Physical and functional association of the major histocompatibility complex class I heavy chain α3 domain with the transporter associated with antigen processing

Abstract

CD8+ T lymphocytes recognize antigens as short, MHC class I-associated peptides derived by processing of cytoplasmic proteins. The transporter associated with antigen processing translocates peptides from the cytosol into the ER lumen, where they bind to the nascent class I molecules. To date, the precise location of the class I-TAP interaction site remains unclear. We provide evidence that this site is contained within the heavy chain α3 domain.
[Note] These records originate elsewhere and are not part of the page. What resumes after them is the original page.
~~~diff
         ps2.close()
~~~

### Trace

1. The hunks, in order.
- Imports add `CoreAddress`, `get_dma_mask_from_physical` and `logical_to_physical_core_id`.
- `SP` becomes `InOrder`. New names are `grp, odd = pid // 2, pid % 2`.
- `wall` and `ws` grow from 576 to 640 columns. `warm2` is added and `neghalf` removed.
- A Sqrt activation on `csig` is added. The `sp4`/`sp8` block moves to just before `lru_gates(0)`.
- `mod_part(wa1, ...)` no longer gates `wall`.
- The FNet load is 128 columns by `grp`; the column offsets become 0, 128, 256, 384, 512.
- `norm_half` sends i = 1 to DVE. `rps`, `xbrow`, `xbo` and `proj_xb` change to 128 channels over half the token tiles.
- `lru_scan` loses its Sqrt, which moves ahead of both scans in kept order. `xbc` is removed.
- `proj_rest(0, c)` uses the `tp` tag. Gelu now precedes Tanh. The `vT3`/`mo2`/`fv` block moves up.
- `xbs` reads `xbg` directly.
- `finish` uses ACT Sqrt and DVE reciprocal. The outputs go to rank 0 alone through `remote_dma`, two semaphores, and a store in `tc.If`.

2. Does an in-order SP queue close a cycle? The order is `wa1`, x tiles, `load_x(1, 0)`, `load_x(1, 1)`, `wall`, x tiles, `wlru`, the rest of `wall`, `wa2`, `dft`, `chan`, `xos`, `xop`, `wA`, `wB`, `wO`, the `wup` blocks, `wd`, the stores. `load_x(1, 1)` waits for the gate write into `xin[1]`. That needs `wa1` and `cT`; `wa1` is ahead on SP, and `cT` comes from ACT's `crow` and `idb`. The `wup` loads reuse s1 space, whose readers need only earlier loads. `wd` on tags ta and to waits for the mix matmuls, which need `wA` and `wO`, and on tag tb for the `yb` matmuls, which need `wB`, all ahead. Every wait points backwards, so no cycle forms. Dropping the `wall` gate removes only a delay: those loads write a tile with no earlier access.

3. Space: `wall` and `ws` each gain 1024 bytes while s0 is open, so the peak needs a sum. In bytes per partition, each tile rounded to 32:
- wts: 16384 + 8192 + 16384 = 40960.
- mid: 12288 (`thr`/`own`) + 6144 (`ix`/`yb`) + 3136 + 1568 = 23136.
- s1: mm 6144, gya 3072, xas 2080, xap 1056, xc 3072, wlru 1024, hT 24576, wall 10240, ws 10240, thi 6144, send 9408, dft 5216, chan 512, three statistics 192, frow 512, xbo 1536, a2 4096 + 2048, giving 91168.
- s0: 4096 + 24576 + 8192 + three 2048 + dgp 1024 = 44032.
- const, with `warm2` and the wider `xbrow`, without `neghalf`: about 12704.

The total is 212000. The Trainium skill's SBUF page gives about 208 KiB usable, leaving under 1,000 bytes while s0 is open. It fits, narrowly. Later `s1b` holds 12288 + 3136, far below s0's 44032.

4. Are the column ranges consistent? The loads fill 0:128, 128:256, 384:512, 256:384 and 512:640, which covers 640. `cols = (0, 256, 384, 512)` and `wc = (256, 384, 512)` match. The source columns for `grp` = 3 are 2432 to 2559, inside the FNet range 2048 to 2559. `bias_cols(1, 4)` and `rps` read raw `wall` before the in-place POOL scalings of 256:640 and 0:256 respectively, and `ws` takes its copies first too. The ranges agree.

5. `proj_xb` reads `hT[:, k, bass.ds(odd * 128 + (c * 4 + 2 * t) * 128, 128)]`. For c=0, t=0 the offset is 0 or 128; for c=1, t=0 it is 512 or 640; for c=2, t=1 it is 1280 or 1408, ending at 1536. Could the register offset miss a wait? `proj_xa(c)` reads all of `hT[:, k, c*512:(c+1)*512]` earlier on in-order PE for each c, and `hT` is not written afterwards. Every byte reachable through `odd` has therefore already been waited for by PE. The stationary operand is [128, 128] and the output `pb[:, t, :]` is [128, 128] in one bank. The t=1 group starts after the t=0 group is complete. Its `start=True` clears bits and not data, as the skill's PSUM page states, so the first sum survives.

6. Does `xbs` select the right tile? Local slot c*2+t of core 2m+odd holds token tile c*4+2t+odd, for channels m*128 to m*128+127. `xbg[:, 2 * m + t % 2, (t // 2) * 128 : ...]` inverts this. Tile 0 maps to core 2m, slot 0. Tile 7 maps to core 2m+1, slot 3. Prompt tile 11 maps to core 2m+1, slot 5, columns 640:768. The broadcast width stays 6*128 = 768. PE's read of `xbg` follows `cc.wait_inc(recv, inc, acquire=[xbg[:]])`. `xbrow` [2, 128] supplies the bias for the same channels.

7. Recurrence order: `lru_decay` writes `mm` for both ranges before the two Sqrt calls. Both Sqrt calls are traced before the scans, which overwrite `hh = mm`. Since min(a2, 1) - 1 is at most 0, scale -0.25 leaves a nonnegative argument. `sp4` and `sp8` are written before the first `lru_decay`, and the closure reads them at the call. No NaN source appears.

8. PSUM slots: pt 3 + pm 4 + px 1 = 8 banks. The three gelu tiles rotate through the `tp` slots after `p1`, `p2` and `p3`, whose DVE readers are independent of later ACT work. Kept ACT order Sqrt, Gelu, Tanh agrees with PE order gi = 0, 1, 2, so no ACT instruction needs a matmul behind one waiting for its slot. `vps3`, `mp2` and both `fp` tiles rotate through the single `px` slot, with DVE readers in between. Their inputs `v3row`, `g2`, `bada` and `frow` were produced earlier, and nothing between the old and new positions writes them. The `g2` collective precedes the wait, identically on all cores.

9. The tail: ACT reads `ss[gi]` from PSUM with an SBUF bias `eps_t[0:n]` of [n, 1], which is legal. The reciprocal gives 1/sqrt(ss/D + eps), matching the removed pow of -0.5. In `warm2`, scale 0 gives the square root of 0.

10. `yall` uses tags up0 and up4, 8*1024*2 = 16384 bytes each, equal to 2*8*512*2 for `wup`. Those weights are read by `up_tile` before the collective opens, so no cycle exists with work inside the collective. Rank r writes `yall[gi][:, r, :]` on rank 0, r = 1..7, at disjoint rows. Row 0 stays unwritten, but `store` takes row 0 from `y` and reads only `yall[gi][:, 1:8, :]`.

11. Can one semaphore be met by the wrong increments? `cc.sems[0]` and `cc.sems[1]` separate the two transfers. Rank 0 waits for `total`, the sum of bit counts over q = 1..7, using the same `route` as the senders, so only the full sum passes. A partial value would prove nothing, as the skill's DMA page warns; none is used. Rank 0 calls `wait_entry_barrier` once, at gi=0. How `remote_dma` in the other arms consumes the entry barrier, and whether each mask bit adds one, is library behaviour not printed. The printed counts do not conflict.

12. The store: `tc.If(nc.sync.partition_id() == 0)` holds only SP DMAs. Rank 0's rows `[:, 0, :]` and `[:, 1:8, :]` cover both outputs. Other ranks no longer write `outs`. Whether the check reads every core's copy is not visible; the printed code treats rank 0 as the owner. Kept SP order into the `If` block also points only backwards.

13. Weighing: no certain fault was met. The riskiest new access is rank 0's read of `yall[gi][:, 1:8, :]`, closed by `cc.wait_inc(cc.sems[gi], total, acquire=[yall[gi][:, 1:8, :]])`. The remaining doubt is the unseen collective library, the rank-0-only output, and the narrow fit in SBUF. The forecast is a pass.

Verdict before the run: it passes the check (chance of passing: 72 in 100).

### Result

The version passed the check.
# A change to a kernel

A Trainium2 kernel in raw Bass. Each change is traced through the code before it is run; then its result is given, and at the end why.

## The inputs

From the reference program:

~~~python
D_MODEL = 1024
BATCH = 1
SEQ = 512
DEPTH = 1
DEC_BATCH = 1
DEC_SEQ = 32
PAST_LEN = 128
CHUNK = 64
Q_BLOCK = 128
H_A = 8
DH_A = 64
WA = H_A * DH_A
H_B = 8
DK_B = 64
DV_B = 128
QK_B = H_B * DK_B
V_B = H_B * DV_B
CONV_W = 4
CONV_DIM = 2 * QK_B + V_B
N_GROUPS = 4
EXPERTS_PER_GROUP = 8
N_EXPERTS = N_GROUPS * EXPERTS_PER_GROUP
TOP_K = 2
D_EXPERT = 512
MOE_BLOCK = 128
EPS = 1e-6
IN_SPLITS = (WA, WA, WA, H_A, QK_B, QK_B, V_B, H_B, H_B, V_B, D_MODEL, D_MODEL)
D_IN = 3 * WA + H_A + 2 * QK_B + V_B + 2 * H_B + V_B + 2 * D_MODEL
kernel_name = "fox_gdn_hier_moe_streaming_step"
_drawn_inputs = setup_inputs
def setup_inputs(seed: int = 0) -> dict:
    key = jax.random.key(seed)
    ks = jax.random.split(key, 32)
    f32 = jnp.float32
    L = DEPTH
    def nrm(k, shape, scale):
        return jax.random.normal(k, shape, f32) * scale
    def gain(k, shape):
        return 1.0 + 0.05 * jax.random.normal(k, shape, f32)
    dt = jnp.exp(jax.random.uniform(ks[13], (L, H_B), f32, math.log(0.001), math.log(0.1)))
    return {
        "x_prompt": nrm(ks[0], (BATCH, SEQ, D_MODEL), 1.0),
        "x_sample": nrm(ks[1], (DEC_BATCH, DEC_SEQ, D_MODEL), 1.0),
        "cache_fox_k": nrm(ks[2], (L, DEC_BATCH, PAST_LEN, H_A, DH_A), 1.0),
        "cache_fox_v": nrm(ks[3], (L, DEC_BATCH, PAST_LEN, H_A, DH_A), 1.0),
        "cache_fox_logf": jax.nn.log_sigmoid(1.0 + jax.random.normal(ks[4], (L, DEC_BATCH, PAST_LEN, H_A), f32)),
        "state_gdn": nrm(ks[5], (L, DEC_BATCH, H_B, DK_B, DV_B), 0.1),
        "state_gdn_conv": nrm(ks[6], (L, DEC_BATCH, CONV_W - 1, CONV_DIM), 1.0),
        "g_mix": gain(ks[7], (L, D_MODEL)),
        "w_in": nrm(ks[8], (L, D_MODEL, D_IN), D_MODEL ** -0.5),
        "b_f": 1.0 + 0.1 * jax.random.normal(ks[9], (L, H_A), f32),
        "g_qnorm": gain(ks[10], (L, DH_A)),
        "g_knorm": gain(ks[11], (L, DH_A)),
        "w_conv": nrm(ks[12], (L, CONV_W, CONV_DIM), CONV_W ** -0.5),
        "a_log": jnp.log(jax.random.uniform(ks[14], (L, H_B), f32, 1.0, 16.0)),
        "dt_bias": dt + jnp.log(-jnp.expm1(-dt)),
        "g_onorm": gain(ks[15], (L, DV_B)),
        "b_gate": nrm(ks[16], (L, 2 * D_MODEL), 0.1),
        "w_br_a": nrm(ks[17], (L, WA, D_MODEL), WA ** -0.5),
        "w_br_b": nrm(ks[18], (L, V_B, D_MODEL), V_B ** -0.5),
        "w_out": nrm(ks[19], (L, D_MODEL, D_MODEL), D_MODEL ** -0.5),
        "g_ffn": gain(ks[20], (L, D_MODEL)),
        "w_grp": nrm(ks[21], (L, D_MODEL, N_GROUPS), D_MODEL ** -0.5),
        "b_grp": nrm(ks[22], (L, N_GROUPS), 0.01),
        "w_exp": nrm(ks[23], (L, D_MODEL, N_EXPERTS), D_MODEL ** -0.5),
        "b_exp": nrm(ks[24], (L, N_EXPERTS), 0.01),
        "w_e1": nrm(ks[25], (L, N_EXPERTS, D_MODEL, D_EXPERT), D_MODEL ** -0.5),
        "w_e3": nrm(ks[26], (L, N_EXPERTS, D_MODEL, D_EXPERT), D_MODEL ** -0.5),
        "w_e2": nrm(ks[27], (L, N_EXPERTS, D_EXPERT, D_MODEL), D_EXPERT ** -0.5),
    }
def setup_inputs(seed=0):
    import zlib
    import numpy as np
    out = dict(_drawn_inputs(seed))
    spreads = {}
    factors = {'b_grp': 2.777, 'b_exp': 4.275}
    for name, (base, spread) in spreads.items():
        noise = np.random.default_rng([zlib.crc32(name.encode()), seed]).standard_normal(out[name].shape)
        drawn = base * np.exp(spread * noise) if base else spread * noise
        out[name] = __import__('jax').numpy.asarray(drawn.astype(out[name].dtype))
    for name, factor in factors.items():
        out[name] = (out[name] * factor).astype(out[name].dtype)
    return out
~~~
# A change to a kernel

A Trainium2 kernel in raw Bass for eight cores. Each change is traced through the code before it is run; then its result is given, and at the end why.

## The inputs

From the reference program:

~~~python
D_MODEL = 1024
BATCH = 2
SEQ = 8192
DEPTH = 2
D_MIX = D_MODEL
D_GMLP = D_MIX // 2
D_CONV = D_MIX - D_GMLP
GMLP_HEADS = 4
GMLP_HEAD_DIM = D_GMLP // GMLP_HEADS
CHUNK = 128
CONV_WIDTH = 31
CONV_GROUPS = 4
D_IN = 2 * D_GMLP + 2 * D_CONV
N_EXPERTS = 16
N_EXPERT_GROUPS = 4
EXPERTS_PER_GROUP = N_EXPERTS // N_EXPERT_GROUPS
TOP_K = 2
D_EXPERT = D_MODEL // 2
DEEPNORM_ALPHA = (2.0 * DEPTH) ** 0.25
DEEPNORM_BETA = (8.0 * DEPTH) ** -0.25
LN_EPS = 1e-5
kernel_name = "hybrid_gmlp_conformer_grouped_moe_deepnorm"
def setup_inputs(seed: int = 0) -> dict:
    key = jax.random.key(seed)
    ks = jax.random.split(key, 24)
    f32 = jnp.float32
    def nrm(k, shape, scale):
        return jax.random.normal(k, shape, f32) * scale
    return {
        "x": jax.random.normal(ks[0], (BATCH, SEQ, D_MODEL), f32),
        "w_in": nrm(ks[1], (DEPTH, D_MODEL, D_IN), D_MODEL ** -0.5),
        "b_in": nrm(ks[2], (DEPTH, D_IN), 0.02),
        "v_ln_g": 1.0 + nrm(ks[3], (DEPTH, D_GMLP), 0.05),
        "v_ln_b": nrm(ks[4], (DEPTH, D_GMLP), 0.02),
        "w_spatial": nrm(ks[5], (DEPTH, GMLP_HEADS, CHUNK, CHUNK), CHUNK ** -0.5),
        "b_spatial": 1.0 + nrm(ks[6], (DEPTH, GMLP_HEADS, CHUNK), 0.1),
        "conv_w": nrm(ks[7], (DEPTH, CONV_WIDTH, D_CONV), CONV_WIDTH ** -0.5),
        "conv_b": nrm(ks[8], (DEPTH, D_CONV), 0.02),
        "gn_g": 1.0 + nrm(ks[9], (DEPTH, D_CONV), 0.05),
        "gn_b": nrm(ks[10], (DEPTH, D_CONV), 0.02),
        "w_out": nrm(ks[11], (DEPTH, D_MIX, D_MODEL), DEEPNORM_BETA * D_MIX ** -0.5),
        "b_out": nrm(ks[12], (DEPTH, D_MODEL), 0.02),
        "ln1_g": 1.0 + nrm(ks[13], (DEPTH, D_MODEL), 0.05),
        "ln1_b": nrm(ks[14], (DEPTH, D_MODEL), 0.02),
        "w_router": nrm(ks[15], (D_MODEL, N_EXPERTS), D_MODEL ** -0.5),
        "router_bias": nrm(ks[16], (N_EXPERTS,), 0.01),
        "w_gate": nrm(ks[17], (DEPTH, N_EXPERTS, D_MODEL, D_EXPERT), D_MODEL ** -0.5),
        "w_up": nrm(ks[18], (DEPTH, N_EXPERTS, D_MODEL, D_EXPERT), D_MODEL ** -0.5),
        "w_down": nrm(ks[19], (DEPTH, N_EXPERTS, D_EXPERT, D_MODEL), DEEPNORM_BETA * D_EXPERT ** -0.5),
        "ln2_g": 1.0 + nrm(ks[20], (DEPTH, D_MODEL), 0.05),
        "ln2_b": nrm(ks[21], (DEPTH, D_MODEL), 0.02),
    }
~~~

Substitution of a 15 amino acid portion of the H-2D(b) α3 domain (aa 219-233) with the analogous MHC class II (H-2IA(d)) β2 domain region (aa 133-147) results in loss of surface expression which can be partially restored upon incubation at 26°C in the presence of excess peptide and β2- microglobulin. Mutant H-2D(b) (D(b)219-233) associates poorly with the TAP complex, and cannot present endogenously-derived antigenic peptides requiring TAP-dependent translocation to the ER. However, this presentation defect can be overcome through use of an ER targeting sequence which bypasses TAP- dependent peptide translocation. Thus, the α3 domain serves as an important site of interaction (directly or indirectly) with the TAP complex and is necessary for TAP-dependent peptide loading and class I surface expression.